The hypothesis step is where this paid off. For Issue 03, three headline studies on AI and entry-level hiring appeared to conflict. The pipeline's hypothesis was that they only conflict if they measure the same thing: occupational stocks could grow while hiring flows freeze. Tested against BLS data, exposed occupational employment was up 10.4% while the hires rate sat at 2008 to 2013 levels, and that result became the issue's claim and three of its exhibits. A second cut found AI-exposed employment up 25.2% with real mean wages down 2.3% once office support is excluded, and it ran as one paragraph because that is all the result supported.
Lessons Accumulate in the Repo
Each run starts with no memory of the last, so the repo has to carry what they learn.
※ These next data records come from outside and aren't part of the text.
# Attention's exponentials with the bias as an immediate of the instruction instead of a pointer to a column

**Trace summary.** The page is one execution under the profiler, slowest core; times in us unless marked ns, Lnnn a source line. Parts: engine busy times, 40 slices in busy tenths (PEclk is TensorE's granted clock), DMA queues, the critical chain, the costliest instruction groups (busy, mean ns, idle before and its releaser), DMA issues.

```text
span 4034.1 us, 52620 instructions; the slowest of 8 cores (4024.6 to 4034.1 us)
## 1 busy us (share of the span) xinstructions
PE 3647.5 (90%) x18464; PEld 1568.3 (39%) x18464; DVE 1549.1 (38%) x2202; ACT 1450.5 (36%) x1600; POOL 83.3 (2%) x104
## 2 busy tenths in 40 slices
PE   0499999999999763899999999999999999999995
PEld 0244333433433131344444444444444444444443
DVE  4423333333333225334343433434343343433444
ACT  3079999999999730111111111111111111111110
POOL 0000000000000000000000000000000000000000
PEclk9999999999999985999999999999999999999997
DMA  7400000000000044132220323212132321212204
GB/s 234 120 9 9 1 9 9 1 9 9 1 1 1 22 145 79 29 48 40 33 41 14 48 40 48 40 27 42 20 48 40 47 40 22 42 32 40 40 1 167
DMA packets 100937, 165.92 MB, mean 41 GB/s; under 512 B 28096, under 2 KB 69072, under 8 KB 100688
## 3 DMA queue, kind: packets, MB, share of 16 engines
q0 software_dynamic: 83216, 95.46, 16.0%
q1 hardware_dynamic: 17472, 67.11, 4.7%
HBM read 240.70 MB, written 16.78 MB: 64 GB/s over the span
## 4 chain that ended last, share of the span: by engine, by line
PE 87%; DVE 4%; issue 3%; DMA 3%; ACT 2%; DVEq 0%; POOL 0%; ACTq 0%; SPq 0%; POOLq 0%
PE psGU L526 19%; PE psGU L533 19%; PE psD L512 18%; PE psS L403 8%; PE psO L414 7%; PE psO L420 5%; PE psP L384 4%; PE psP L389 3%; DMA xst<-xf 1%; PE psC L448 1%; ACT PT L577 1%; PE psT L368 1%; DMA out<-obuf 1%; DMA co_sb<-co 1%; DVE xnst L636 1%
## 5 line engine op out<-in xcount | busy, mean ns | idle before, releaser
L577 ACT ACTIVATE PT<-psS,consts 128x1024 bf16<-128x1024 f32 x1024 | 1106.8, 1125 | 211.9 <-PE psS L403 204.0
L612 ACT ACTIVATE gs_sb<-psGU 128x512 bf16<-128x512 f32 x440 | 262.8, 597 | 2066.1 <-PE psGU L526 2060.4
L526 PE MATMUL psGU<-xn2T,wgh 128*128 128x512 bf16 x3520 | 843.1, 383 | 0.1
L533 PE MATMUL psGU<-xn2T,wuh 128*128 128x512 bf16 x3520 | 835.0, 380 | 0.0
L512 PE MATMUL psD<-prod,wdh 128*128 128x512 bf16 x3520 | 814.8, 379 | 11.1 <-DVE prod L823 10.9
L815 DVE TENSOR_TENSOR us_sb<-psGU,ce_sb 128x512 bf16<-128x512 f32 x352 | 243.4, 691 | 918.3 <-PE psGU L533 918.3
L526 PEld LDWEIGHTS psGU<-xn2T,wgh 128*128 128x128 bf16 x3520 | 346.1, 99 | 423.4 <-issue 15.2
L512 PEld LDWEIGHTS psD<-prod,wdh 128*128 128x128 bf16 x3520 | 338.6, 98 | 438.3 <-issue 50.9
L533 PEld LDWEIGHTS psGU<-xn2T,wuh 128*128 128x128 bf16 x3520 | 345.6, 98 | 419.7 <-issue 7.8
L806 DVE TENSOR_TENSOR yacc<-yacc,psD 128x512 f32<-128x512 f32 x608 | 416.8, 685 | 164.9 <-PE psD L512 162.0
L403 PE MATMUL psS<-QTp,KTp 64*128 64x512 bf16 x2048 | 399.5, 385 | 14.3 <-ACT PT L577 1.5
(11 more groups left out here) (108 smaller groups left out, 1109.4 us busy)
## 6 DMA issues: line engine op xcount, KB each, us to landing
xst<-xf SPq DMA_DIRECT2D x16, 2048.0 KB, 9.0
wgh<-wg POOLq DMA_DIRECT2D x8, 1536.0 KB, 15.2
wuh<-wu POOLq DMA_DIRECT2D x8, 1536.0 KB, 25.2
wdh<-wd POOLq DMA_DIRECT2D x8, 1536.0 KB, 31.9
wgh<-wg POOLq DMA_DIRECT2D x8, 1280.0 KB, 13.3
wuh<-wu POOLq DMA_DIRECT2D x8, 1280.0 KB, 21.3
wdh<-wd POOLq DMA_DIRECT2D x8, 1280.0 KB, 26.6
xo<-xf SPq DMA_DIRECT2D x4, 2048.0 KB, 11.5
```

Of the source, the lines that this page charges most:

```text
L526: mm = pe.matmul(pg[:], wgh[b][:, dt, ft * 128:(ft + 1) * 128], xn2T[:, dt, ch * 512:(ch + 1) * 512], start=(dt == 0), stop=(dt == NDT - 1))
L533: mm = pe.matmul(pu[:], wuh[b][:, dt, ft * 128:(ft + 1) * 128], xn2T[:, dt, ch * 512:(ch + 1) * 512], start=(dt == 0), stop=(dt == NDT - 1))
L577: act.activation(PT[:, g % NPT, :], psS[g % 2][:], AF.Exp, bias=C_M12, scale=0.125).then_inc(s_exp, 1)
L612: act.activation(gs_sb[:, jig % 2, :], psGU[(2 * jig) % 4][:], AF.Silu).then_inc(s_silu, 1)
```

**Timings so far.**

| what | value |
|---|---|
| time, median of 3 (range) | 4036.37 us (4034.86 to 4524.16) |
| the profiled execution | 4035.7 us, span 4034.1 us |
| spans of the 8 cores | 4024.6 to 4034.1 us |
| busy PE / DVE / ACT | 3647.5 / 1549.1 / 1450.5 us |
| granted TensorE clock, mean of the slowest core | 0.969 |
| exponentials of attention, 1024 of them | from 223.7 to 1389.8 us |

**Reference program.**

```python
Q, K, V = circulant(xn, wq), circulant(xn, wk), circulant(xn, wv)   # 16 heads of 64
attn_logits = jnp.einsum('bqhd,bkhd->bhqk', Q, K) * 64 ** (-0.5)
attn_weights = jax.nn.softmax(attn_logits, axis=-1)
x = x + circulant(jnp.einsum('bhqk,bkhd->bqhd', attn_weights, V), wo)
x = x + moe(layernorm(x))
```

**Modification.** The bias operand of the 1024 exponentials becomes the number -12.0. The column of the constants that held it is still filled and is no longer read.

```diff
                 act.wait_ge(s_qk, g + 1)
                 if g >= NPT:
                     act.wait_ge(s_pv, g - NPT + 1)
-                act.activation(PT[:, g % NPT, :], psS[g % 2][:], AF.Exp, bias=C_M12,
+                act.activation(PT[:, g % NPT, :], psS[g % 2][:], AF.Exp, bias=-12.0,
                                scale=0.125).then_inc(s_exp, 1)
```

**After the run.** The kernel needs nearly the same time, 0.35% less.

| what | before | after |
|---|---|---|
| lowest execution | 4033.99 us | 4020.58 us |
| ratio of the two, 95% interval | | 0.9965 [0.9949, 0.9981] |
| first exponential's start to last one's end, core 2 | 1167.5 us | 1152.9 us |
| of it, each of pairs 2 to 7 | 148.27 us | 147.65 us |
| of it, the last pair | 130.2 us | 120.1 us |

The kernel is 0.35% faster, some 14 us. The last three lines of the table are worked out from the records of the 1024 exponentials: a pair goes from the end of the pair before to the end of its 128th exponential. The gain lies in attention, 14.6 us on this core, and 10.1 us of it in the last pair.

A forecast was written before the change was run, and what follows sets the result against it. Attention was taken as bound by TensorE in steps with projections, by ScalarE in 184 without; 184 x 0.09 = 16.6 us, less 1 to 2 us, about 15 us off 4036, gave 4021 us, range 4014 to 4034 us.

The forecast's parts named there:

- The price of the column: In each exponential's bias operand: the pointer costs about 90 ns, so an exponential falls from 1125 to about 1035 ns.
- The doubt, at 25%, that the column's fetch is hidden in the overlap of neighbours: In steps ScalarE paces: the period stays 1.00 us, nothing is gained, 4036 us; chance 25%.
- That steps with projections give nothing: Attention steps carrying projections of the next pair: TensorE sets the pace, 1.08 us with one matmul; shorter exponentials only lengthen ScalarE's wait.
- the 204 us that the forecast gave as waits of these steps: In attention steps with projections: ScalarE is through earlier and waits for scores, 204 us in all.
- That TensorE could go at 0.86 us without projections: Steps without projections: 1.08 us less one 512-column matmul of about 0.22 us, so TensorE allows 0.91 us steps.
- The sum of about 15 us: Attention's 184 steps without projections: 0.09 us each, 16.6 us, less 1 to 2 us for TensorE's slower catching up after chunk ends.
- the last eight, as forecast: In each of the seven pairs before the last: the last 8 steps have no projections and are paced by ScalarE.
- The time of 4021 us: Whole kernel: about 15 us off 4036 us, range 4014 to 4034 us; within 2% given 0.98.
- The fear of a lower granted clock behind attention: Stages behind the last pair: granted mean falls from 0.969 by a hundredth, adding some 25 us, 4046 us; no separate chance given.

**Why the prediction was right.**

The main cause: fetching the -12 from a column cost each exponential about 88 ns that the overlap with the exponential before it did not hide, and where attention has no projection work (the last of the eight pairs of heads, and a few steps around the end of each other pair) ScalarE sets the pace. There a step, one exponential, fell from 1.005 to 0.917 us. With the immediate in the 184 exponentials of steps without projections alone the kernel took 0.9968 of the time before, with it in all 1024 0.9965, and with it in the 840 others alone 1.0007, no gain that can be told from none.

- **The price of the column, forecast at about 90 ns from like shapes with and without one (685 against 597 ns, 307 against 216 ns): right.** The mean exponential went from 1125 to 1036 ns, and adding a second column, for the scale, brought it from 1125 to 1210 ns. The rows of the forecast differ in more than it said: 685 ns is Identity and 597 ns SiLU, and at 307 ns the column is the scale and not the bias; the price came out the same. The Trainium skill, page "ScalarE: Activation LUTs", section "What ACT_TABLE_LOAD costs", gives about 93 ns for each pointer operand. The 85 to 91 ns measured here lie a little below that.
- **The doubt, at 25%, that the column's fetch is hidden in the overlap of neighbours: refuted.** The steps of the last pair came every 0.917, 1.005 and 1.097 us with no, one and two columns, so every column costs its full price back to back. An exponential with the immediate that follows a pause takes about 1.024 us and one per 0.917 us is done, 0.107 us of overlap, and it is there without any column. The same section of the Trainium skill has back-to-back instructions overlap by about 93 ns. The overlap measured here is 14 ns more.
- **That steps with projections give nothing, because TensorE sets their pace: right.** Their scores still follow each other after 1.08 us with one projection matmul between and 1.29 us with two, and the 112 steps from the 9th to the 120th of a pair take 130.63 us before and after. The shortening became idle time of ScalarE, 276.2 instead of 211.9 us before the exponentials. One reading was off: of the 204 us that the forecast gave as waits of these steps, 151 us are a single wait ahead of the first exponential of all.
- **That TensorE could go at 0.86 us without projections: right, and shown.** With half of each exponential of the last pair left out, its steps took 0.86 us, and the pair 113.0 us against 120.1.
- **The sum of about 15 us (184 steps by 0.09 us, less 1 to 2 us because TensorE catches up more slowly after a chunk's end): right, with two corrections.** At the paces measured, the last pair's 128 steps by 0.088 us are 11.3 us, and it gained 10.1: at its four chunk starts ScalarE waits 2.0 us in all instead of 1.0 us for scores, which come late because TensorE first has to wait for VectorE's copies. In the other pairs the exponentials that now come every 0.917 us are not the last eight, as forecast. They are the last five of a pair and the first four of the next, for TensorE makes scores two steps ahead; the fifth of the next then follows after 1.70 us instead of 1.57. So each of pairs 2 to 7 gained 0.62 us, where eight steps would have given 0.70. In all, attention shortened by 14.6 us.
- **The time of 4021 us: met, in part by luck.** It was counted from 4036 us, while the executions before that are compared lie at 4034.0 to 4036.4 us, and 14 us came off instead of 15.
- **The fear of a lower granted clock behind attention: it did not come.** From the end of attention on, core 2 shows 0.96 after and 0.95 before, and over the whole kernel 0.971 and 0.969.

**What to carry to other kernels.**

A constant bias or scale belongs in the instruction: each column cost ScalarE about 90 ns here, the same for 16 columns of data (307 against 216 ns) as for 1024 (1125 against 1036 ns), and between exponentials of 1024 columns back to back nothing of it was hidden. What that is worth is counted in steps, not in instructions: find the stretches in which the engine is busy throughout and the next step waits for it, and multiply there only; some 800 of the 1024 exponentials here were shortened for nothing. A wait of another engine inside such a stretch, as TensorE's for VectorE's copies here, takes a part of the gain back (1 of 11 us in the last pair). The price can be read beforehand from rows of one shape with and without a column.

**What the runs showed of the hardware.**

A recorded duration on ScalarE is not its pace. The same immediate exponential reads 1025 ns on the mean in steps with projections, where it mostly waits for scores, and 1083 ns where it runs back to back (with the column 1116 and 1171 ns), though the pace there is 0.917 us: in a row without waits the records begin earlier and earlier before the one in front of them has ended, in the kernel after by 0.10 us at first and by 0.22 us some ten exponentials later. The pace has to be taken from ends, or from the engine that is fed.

The skill requires every run to read DATA_ACCESS.md before fetching anything and to append what it learned afterward: which endpoints return clean text, which series IDs matter, which government tables truncate, and the workarounds (computing missing table rows as residuals from published totals turned a truncation problem into exact arithmetic). Acquisition time falls issue over issue because those lessons live in files instead of disappearing with the session.
What I Learned
- The procedure is written down once, in the skill. The editorial standards, the data policy, and the QA loop run the same way every issue, so output quality stopped depending on how I phrased the request.
- Verification has to be a rule the process enforces. The data policy refuses any chart whose source data and compute script are not filed beside it, so an untraceable number cannot reach the page.
- The tested hypothesis is the most valuable part of each issue. It is the one claim no source stated, checked against public data with the method filed, so the conclusion is ours and defensible.
- The visual system is deterministic code. A Python module owns the palette and exhibit anatomy, so every exhibit inherits the brand and renders the same way each run.